When pressed on why Canada’s performance was worthy of a story on CNN, Tapper said it was “because frankly the Canadian people deserve better.” When supporters of the Liberal government pushed back on the numbers his show presented, Tapper effectively channelled the administration he’d just spent four years criticizing. “Careful for acknowledging facts or Tru-Anon will attack you,” Tapper tweeted.

This was a gift for Canadian conservatives, and the Toronto Sun’s Brian Lilley wasted no time in unwrapping it. “I feel like Canada owes Jake Tapper a huge thank you for giving us all a new way to discuss Justin Trudeau and his followers,” he wrote. “No criticism of Trump was accepted by his most ardent supporters — in particular those who identified as Q-Anon — and so it is with Trudeau.”

This week, in a television appearance plugging his new book, Tapper told the CBC’s David Common that he’d “been hearing from relatives in Canada that the rollout was not going great, and that Trudeau and his government had had difficulty securing the vaccines.” His show’s story, he said, came from “a place of love.”

Jake Tapper’s CNN story showed we’re also a useful foil when it comes to making Americans feel better about their own shortcomings, writes columnist @maxfawcett. #COVID #Vaccines

But like so many Americans, Tapper’s “love” of Canada reflects the combination of indifference and ignorance that has always characterized their cross-border relationship with us. To most Americans, Canada is a geopolitical amalgam of a distant cousin, a summer-camp romance, a friendly neighbourhood golden retriever. Tapper’s story showed we’re also a useful foil when it comes to making Americans feel better about their own shortcomings.

On COVID-19, those shortcomings have killed people on both sides of the border. In the United States, where vaccinations have slowed markedly in the face of both toxic partisanship and the far-right media bubble that sustains it, the COVID-19 death rate is still higher than Canada’s.
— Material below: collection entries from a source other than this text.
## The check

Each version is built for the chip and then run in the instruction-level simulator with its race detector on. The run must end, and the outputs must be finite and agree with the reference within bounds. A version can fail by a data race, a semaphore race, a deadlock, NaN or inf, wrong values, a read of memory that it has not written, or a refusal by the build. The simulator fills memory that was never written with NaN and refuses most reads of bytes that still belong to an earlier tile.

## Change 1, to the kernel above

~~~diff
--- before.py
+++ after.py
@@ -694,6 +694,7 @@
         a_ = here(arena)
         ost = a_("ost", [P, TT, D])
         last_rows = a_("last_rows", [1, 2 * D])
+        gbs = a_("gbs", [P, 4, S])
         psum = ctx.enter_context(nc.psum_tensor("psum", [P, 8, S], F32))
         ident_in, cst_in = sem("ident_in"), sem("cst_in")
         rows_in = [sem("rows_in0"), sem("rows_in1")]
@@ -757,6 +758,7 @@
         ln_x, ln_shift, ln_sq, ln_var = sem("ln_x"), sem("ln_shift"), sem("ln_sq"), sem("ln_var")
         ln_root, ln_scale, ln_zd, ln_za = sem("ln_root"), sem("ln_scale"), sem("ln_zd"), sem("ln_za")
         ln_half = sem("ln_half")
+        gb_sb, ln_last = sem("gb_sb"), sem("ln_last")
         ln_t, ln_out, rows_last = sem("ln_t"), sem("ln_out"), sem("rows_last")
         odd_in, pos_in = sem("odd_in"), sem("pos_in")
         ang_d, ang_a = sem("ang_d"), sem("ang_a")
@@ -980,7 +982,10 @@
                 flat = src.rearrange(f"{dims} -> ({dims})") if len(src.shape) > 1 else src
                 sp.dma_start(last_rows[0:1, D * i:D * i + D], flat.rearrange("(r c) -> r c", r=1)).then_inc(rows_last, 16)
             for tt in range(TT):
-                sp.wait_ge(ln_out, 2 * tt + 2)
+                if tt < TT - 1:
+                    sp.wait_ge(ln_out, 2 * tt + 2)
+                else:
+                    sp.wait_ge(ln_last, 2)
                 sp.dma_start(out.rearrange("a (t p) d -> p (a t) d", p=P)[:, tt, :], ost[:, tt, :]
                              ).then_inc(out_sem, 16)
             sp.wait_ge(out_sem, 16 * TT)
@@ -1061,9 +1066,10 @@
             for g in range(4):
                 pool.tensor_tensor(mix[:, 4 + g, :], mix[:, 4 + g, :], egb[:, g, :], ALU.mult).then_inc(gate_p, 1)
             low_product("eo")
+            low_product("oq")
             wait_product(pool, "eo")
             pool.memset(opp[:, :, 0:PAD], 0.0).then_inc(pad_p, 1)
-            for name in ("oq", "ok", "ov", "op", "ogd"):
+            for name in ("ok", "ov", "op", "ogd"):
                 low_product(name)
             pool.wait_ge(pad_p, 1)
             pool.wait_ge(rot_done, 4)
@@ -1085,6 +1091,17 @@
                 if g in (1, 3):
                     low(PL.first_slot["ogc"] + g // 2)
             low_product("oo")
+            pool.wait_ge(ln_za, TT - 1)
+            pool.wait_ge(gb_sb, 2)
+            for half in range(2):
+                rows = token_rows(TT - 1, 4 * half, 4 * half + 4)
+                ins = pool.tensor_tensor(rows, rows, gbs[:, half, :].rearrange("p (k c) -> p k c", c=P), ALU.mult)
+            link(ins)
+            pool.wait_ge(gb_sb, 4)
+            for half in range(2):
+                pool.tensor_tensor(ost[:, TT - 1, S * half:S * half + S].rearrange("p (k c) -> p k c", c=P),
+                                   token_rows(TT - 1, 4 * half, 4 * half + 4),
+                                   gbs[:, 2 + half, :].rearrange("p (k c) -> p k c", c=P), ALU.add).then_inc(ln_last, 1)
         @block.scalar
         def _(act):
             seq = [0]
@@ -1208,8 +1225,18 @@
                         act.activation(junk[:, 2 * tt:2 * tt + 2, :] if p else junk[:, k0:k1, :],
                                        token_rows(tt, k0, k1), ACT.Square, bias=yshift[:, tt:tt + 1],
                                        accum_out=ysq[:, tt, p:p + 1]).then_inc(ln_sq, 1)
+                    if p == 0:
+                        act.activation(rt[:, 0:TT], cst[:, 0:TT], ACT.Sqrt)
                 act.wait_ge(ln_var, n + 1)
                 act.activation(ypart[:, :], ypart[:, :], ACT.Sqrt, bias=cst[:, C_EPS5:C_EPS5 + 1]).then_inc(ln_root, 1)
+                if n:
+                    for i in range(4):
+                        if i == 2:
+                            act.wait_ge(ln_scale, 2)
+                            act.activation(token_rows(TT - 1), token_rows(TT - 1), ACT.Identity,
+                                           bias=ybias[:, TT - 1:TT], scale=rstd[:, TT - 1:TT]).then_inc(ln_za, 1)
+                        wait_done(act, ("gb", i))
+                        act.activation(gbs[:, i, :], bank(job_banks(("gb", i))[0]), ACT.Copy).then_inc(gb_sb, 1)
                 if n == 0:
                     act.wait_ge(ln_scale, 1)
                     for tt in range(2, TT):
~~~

Last week, the percentage of Canadians who have had their first dose of a COVID-19 vaccine bumped ahead of the United States for the first time, and while they’re still ahead on the percentage of people who have been fully vaccinated, we’ll catch them on that front before long.

As to Canada’s difficulties in procuring as many vaccines as the United States in the first few months of 2021, that’s at least in part because the United States prevented us from getting them. As the Globe and Mail reported in February, “a Pfizer plant in Michigan was supposed to help supply vaccines to Canada. But an exclusivity deal with the U.S. government guarantees that all of its American-made doses will stay in the country until Washington’s orders are filled. Moderna has a similar arrangement regarding its plant in New Hampshire.”

Jake Tapper surely meant well in his coverage of Canada’s COVID-19 third wave, even if his tweets at the time didn’t always reflect it. Likewise, most of his American viewers share his amiable attitude and spirit of neighbourly love towards Canada. But that love exists only in the abstract, and only when America’s own interests or national pride aren’t at stake. When they are, Canada is of no consequence or concern to those otherwise friendly Americans.

If there’s one thing that transcends partisanship and politics in the United States, it’s that America always comes first. For all of his many flaws, at least Donald Trump told the truth about that. So too, in his own way, did Jake Tapper.